Walworth, Chancellor.

The loss in this case was clearly covered by the terms of the policy. Those terms unquestionably embraced a loss by fire arising from the use of the basement of the premises as « cabinet-maker’s shop, which included the ordinary use of fire for varnishing and the melting of glue. The policy also, by implication at least, gives the assured the right to occupy and use the basement as it was used at the time when the insurance was made; for it contains an express provision that if the premises shall be occupied in any way so as to render the risk more hazardous than at the time of insuring, the policy shall be void. And the attempt now is to prove, by parol, that the assured, at the time this contract of insurance was made, agreed that he would thereafter occupy this basement room in such a manner as to render the risk less hazardous than it was at the date of the policy. The question then arises whether this supposed agreement, which, if actually made and if there has been no misunderstanding between the parties as to its nature and extent, was of itself a part of the contract of insurance and should have been insert[334]*334ed in the written policy, as a condition or warranty, can be converted into what the defendant’s counsel calls a promissory representation ; and thus avoid the policy on the ground that the assured has not performed his part of the agreement, when no such agreement is either expressed or implied in the written policy which was executed by the agents of the insurance company.

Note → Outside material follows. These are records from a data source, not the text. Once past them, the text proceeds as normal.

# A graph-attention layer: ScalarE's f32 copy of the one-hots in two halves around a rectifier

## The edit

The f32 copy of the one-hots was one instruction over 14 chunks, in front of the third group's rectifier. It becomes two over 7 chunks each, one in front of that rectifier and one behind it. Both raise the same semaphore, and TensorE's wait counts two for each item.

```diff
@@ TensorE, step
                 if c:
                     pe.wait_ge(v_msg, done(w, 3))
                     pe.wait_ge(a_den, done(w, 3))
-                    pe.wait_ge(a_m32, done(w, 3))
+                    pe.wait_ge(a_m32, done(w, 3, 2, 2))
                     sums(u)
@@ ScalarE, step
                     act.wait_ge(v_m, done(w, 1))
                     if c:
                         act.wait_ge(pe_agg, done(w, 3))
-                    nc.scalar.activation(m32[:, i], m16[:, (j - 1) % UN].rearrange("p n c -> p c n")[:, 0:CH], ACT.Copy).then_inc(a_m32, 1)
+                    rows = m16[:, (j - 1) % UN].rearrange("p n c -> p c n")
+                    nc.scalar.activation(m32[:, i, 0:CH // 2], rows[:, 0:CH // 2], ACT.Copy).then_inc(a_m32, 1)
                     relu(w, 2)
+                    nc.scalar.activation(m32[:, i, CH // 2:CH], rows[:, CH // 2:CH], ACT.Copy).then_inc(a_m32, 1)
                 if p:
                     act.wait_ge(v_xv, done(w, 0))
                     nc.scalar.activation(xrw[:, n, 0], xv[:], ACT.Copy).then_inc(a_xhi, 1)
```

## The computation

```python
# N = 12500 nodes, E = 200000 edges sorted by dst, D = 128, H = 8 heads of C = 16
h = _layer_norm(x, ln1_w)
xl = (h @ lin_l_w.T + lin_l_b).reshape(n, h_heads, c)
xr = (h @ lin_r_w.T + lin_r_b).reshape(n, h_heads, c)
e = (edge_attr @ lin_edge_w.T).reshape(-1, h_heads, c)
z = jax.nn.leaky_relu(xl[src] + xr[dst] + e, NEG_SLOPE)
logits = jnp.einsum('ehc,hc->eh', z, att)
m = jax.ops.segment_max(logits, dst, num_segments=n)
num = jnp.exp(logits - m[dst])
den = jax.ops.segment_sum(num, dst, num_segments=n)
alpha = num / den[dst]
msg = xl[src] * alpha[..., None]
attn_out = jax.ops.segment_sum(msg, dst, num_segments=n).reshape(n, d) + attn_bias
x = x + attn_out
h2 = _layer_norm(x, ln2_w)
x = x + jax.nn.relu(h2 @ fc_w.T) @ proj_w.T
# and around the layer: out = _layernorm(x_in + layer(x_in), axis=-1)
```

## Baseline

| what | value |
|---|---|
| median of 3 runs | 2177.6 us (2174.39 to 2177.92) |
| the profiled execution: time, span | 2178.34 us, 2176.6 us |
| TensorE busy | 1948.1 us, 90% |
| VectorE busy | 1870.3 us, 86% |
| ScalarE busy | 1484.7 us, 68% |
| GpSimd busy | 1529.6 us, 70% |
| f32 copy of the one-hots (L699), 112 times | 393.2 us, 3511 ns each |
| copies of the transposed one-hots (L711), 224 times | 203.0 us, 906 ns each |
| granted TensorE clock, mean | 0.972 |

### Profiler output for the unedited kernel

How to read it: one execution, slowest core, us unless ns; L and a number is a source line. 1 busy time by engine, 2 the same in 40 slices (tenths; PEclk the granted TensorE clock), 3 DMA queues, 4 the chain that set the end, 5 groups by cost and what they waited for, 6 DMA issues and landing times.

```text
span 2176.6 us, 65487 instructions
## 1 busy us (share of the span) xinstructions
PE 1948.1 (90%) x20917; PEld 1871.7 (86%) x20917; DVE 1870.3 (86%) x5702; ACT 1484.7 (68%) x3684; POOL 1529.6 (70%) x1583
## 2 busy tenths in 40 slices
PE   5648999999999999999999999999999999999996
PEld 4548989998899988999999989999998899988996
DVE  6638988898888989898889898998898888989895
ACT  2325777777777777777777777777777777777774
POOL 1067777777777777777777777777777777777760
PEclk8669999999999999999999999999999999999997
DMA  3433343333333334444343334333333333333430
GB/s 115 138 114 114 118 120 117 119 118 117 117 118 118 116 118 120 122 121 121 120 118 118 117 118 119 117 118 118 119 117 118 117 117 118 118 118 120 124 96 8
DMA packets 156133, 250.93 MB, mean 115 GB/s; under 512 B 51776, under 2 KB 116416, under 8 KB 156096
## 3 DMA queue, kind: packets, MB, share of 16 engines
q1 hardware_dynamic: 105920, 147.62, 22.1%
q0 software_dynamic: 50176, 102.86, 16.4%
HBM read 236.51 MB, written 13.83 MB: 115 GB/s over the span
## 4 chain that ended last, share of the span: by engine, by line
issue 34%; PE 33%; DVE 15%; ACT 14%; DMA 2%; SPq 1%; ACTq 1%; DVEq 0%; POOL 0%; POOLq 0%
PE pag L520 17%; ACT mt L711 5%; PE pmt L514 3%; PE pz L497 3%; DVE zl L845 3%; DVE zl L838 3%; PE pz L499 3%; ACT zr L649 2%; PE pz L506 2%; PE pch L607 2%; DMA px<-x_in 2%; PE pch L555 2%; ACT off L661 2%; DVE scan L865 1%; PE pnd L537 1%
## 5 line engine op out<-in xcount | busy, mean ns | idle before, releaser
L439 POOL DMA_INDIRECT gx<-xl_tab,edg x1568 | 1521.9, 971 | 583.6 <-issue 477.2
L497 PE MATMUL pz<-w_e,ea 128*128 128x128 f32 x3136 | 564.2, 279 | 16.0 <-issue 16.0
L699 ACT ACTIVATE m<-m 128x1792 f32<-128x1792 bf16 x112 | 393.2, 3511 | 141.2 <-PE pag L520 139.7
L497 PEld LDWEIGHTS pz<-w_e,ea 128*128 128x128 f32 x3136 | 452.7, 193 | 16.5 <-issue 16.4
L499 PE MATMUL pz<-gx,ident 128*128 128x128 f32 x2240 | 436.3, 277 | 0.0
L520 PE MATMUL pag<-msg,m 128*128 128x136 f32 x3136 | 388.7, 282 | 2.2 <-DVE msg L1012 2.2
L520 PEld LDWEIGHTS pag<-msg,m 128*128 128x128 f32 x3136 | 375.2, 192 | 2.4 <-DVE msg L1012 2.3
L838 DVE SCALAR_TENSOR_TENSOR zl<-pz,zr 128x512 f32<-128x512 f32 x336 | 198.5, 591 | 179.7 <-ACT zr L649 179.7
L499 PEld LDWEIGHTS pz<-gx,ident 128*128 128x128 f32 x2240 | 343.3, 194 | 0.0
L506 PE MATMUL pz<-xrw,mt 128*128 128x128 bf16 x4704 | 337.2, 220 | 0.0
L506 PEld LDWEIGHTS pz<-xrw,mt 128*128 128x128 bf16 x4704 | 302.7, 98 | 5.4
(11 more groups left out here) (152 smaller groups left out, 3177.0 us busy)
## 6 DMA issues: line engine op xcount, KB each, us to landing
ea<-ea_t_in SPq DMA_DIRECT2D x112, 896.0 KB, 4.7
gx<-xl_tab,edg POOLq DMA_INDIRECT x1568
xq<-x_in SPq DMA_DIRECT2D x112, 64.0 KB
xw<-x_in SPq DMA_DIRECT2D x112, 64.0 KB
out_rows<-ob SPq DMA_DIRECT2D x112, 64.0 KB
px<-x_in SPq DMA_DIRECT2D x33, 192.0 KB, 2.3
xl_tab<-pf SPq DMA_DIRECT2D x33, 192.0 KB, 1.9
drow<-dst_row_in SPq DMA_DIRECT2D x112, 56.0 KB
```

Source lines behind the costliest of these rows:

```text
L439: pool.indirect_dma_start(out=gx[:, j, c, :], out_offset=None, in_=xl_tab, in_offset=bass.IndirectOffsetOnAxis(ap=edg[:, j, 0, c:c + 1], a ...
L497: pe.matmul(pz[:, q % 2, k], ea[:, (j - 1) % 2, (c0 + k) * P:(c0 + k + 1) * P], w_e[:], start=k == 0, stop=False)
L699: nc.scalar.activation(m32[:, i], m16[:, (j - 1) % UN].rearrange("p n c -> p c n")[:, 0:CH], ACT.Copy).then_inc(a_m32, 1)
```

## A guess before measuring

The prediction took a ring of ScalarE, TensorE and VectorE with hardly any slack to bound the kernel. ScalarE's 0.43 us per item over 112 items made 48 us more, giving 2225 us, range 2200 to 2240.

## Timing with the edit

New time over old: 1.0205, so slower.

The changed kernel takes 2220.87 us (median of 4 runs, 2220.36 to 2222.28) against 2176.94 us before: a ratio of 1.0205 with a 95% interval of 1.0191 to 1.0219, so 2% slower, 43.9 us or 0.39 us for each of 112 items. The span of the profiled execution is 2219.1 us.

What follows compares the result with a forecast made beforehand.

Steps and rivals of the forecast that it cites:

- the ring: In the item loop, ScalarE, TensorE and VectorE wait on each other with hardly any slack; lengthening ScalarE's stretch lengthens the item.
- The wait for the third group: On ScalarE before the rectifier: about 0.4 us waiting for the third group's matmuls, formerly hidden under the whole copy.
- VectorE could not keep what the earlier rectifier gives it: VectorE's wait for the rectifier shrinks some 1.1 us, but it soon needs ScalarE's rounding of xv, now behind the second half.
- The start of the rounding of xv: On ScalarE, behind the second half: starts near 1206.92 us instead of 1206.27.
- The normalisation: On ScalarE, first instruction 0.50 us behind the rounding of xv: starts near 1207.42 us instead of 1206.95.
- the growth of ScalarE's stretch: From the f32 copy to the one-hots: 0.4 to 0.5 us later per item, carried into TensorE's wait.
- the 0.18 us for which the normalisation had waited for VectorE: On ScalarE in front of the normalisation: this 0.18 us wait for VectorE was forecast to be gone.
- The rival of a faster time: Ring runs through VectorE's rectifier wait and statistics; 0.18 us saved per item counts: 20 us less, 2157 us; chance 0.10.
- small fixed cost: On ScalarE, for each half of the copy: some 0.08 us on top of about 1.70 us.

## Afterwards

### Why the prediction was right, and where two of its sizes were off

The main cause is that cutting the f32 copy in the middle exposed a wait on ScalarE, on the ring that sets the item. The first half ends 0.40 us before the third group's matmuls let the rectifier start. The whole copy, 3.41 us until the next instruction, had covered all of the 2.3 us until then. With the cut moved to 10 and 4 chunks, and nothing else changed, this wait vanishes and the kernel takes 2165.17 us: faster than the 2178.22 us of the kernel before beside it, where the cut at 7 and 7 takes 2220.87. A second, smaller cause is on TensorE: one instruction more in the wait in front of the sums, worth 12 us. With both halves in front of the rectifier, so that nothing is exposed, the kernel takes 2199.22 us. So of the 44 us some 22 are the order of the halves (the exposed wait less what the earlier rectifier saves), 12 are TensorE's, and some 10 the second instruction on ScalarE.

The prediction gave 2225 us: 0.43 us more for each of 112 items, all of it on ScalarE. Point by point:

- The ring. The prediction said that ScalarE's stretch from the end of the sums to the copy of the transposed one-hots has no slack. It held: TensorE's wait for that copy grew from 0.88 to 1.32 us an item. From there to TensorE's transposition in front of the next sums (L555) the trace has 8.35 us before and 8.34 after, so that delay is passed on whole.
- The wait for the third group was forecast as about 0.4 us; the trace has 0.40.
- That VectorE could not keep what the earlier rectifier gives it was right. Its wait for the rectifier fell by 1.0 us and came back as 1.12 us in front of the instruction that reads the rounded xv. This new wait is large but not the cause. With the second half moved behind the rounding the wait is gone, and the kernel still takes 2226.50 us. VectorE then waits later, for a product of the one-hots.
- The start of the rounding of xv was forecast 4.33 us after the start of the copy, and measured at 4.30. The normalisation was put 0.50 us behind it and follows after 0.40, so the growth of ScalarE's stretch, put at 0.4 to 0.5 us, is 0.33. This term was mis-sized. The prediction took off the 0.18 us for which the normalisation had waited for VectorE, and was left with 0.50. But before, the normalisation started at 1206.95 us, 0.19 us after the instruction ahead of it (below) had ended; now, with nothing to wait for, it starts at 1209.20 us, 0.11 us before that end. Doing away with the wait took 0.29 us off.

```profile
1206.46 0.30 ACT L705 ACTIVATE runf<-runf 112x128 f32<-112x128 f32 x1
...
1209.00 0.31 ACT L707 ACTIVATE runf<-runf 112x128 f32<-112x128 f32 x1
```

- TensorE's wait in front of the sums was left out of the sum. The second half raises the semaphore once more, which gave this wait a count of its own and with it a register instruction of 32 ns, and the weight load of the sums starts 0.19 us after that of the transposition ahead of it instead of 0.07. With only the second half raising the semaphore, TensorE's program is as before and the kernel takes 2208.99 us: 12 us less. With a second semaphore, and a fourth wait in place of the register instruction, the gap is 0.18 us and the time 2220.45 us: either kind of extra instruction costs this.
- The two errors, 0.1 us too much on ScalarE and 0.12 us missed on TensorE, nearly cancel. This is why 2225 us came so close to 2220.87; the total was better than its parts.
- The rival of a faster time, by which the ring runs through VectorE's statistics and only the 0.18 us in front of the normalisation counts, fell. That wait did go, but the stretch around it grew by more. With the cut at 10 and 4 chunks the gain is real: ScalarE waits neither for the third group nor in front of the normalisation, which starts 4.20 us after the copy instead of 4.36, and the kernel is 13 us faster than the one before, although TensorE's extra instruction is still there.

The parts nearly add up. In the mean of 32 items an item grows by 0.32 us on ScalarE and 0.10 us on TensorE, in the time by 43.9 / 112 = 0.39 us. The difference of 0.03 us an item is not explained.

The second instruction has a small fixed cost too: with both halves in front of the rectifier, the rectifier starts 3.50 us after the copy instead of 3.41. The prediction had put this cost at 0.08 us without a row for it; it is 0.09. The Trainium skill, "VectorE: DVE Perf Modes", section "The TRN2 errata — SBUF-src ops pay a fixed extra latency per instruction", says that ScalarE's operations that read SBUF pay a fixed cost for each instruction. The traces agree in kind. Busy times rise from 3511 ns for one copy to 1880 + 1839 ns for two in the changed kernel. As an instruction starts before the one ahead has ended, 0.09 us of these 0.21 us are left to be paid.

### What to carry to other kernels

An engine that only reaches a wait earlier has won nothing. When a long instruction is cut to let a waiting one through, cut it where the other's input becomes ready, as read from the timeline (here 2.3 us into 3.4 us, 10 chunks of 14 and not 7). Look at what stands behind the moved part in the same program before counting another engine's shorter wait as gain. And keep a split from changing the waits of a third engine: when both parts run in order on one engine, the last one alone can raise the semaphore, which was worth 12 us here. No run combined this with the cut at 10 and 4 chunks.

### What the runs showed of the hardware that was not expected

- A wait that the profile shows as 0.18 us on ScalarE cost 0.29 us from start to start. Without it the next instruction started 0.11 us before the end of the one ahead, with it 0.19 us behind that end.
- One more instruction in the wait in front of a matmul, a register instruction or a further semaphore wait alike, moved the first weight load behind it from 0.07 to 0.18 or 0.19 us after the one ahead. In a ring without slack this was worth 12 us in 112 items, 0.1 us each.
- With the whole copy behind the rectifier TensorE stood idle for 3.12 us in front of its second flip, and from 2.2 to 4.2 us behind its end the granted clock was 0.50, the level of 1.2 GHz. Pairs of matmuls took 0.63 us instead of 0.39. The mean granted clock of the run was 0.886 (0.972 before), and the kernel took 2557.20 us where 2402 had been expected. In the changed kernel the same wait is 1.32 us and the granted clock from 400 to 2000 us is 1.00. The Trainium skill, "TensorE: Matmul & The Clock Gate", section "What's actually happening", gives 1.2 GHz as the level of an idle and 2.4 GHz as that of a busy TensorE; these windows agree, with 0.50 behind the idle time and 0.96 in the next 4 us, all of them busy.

Marshall, who I admit is a writer of very considerable authority on the law of insurance, does indeed speak of two different kinds of representation, one of which he calls an affirmative and the other a promissory representation. But I have not been able to find any case in which a count has adopted this distinction. And the only other writer on the law of insurance, who appears to. have considered a representation as a contract between the parties, is Ellis. He says “ a representation in insurance is in the nature of a collateral contract.” (Ellis’ Law of Fire and Life Ins. 29.) I have examined Millar, Weskett, Annesley, Hughes, Evans, Park, Beaumont, Phillips, Emerigon, Blaney, Quenault, Grun & Joliat, Vincens, Lafond, Persil, Merlin, Pardessus, Boulay Paty, and the works of some other English and foreign writers on the subject of marine, fire and life insurances ; and so far as they say any thing on the subject, I find them to concur in saying that misrepresentation, in reference to insurance contracts, is a false affirmation as to some fact, material to the risk; which affirmation is made by the assured, or his agent, either from a mistake as to the fact represented, or with a design to deceive the insurer.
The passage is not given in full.